虽然青年群体对租住的房屋普遍满意,但在聂晨的调查中,超过六成的青年群体认为房租负担较重。其中,居住在私租商品房和长租公寓的年轻人认为房租负担重的比例分别高达75.54%和66.67%。
聂晨分析说,租赁供应结构失衡导致的部分房屋价格上涨幅度较大
据了解,根据欧洲标准,当家庭支付超过家庭可支配收入的40%时,就被定义为衡量住房贫困的标准之一,住房负担已经严重威胁到家庭的日常生活和个体发展。调查发现,由于许多年轻人按季度甚至半年付房租,超过15%的租房青年“住房负担过重”。
“买得起”和“租得起”
在聂晨看来,要实现年轻人租房的理想状态,需要逐步解决各种现实需求,其中首要的就是让年轻人“租”和“租”。
聂晨认为,满足青年租房的这两个基本需求,可以从降低房租和增加支付能力两个方面入手。
在减租方面,应继续增加公共部门的租赁住房供应,以形成与市场渠道的有效竞争,同时鼓励政府直接供应大量符合年轻人需求的小户型、低租金、租赁期限灵活的住房。
“目前很多城市都推出了青年驿站,外地青年可以在这里进行短期过渡,既缓解了年轻人租房的焦虑,也在一定程度上有助于稳定租房市场。”聂晨评价道。
为了降低租金,需要促进政府与市场的合作,借鉴“批发租”模式,由政府筹集市场上的各类闲置房源,增加供给。
聂晨在调研中发现,北京市海淀区已初步形成了包括新建、划拨、收购、利用集体土地建设租赁住房、批发出租社会存量住房在内的多主体供应保障性住房,以及包括实物租赁、货币补贴在内的多渠道租赁住房保障体系。海淀区保障房开发有限公司也已成立,试图推动保障房的运营管理向市场化、专业化、规范化方向发展。
调查还显示,在租金支付周期中,47.18%的青年群体使用季度租金支付方式;10.92%的年轻人预付半年房租,9.51%的年轻人预付一年房租。这种租金支付周期进一步加重了青年群体的租金负担。因此,聂晨建议“调整租金支付周期,提前半年和一个季度支付租金,而不是按月支付租金”。
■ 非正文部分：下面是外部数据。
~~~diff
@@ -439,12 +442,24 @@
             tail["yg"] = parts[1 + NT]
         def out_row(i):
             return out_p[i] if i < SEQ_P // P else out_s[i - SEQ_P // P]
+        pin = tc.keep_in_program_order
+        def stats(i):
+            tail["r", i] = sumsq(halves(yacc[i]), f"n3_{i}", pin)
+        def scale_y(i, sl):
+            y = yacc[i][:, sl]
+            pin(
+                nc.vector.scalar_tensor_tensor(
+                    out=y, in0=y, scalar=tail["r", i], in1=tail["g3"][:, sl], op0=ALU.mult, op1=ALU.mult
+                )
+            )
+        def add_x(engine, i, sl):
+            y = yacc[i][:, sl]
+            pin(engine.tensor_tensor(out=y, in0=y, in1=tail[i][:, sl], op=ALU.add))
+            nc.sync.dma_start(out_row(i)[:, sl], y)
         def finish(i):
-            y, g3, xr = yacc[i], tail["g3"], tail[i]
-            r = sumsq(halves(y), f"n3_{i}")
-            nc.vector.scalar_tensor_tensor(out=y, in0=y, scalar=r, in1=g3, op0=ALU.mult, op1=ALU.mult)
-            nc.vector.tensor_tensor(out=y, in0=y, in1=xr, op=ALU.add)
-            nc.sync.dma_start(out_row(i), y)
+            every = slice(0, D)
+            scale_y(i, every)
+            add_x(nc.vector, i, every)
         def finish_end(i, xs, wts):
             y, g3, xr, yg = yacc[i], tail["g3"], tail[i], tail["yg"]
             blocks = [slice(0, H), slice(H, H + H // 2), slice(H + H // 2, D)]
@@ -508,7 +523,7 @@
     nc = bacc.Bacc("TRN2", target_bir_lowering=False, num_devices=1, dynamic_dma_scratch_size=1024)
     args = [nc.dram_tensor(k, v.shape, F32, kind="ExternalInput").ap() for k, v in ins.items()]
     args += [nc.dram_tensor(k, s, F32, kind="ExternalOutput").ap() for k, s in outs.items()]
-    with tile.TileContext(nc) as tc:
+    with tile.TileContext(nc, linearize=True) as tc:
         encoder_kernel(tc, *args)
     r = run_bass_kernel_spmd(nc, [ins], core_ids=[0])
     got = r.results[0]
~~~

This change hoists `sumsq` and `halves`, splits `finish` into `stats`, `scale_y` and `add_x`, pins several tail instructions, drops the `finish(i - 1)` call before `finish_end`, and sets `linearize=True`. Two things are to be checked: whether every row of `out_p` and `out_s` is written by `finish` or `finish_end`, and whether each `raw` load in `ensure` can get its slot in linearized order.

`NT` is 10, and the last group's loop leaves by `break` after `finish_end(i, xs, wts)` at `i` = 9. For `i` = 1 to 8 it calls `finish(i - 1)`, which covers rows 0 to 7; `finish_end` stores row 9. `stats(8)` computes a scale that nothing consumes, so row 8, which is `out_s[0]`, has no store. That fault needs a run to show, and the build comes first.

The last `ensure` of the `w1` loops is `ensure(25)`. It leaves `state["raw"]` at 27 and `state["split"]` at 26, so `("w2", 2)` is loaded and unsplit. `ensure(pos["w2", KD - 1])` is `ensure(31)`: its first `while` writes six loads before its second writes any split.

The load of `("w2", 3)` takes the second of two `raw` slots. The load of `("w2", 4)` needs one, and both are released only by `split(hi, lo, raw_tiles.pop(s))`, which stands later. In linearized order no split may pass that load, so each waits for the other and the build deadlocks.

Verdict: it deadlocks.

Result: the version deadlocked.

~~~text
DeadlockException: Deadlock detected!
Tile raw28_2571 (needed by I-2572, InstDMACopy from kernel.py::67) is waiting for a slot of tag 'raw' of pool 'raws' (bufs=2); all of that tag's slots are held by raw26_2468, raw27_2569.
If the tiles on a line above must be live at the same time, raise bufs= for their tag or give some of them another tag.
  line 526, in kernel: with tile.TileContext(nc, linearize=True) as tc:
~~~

在提高负担能力方面,聂晨建议,可以尝试用租金货币化替代公房实物供应。
“目前我国租房的货币支持一般以家庭为单位,很少有专门针对青年群体的租房货币补贴。”他说,目前国外已经出现了依靠财税等优惠手段,专门面向青年群体的货币补贴。
“以英国为例。2015年,英国推出‘助租计划’,专门针对18-30岁既没有自己的房子,也没有申请经济适用房,但有稳定收入的年轻人。”
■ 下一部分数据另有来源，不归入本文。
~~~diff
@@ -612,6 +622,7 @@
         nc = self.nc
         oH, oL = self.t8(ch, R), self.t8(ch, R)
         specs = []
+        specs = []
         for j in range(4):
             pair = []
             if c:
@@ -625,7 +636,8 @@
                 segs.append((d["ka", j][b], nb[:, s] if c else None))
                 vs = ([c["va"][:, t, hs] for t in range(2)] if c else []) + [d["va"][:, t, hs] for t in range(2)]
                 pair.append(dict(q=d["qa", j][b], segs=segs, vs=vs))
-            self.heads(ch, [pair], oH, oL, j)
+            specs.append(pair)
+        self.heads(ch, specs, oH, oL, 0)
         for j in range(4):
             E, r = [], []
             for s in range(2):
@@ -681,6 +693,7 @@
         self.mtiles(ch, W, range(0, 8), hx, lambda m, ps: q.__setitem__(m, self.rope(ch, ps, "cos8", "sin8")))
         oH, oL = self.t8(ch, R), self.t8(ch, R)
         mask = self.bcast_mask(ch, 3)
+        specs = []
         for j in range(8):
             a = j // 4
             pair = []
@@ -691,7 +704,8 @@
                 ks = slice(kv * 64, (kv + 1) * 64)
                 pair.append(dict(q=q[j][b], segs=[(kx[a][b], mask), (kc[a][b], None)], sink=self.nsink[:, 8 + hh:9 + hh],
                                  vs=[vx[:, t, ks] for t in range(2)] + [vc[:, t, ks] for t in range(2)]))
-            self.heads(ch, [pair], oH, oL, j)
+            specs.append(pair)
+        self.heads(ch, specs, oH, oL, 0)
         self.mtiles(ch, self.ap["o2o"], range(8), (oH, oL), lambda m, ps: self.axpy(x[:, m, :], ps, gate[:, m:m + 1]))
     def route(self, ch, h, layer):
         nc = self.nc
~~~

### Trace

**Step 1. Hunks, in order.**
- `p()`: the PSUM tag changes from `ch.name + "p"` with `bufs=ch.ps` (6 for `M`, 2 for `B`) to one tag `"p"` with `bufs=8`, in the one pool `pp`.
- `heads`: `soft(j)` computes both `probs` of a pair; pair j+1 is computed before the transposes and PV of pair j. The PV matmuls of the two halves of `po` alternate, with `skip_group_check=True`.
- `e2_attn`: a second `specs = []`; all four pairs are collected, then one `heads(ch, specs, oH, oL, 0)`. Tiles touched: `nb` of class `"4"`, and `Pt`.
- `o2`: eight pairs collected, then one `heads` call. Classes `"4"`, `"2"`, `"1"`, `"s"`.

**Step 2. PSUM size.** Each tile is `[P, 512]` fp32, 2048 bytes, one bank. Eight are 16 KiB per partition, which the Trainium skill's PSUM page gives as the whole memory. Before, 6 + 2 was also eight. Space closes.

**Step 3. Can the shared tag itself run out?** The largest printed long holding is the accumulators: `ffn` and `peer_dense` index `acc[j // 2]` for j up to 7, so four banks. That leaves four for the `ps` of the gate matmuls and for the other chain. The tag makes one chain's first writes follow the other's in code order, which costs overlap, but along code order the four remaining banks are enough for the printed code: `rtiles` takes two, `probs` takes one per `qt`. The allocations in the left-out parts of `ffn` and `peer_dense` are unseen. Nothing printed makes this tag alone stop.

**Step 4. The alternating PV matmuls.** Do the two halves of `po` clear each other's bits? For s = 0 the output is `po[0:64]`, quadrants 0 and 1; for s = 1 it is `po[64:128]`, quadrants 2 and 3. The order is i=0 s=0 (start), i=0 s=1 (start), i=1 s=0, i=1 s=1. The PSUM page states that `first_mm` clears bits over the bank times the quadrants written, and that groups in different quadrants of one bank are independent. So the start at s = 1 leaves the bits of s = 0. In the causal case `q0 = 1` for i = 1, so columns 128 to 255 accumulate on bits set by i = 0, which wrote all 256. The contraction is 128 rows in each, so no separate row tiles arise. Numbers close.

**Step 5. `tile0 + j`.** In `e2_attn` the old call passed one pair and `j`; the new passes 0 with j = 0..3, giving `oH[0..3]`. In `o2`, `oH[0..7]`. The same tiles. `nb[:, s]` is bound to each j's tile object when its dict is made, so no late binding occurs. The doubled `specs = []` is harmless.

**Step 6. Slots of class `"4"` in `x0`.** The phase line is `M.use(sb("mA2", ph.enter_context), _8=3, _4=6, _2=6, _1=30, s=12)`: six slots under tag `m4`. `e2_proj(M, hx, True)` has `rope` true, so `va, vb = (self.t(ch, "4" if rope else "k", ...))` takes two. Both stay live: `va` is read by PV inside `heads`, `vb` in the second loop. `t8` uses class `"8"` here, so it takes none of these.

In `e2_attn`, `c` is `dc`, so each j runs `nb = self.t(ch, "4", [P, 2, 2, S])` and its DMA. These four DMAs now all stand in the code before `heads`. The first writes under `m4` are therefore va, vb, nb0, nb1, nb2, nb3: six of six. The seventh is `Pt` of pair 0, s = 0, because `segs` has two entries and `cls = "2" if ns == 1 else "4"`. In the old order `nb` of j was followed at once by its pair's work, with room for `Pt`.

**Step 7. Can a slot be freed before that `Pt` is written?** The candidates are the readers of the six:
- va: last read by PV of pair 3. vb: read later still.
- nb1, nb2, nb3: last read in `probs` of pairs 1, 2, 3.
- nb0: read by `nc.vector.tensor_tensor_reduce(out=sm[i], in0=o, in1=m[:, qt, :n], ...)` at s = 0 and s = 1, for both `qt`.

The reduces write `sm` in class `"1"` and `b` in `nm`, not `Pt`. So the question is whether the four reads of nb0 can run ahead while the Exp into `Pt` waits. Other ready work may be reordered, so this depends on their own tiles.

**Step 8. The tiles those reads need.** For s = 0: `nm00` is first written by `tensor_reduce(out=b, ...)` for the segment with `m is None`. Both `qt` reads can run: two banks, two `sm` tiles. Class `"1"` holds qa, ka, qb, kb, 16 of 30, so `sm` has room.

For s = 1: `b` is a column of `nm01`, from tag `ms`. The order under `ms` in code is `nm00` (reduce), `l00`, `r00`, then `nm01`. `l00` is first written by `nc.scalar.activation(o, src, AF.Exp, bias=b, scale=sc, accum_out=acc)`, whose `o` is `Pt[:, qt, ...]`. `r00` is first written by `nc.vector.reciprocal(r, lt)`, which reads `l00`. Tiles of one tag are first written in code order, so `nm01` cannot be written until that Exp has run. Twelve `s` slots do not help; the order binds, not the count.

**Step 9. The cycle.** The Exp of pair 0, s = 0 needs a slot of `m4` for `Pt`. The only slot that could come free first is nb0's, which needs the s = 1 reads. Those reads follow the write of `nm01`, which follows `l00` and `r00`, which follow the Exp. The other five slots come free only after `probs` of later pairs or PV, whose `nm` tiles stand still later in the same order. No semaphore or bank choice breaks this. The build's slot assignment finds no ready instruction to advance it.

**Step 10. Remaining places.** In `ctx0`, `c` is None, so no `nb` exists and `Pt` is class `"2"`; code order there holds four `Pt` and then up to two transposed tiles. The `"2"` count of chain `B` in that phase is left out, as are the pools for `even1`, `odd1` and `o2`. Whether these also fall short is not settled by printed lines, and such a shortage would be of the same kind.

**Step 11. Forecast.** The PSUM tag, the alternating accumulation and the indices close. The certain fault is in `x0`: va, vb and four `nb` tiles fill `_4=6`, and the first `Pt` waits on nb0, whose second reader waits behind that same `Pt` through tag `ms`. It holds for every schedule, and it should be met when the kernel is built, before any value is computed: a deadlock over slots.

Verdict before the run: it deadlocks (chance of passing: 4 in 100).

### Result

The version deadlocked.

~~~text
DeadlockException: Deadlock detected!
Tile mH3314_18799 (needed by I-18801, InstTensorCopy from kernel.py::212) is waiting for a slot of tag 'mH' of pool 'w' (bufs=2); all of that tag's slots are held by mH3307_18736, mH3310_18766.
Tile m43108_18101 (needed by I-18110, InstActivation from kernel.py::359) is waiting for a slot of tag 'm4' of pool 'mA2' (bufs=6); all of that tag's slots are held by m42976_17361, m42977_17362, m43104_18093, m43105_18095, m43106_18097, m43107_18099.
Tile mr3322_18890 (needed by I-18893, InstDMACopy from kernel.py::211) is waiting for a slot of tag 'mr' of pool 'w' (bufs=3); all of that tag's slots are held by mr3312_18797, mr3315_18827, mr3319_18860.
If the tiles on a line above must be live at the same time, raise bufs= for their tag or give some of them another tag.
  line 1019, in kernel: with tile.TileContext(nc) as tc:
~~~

根据该计划,符合条件的英国青年可以获得政府提供的最高金额为1500英镑的一次性低息贷款,以支付租房所需的押金和头几个月的租金。
调查还显示,年轻人的租房状况对婚育进程和工作年限有很大影响。因此,他建议通过各种方式,对婚育后无房的年轻人给予适当补贴。补贴的金额可以随着孩子数量的增加而增加,随着工作年限的延长而准确地减少。
“具体形式可以是提高家庭收入免税额度、发放租房券、消费券、直接租房补贴或无息低息小额租房贷款。”聂晨说。
此外,他还建议政府出面搭建租房网络平台,让青年群体直接租住私人房东的房子,降低中介成本。
聂晨还特别提到,对于那些买不起、租不起的“夹心层”青年,应该提供更有效的选择。调查显示,公租房覆盖的青年群体中,72.5%属于公务员、事业单位、国企、集体企业。因此,是苏
“大城市利用集体土地建设租赁住房,也是增加租赁住房供应、降低租金的政策创新。”聂晨说,村集体一般用城中村和城乡接合部的集体土地入股分红。相关企业负责运营,政府提供政策支持,金融机构提供贷款。
“作为一项政策创新,有利于从无到有探索和尝试多种合作方式、运营方式、租赁方式、扶持方式。”他说。
“好租”和“长租”
在年轻人的租房实践中,提升租房幸福感的因素也要帮助他们“租得好”和“租得久”。
“好租”具体来说就是帮助年轻人尽可能做到“近租”和“稳租”。
围绕通勤便利和职住平衡的现实需求,聂晨建议,针对现有公房周边通勤便利性差的问题,需要增加周边公交线路,陆续升级基础设施建设,引入多方参与购买社会服务等。从而推动街道和企业在高峰时段开专车。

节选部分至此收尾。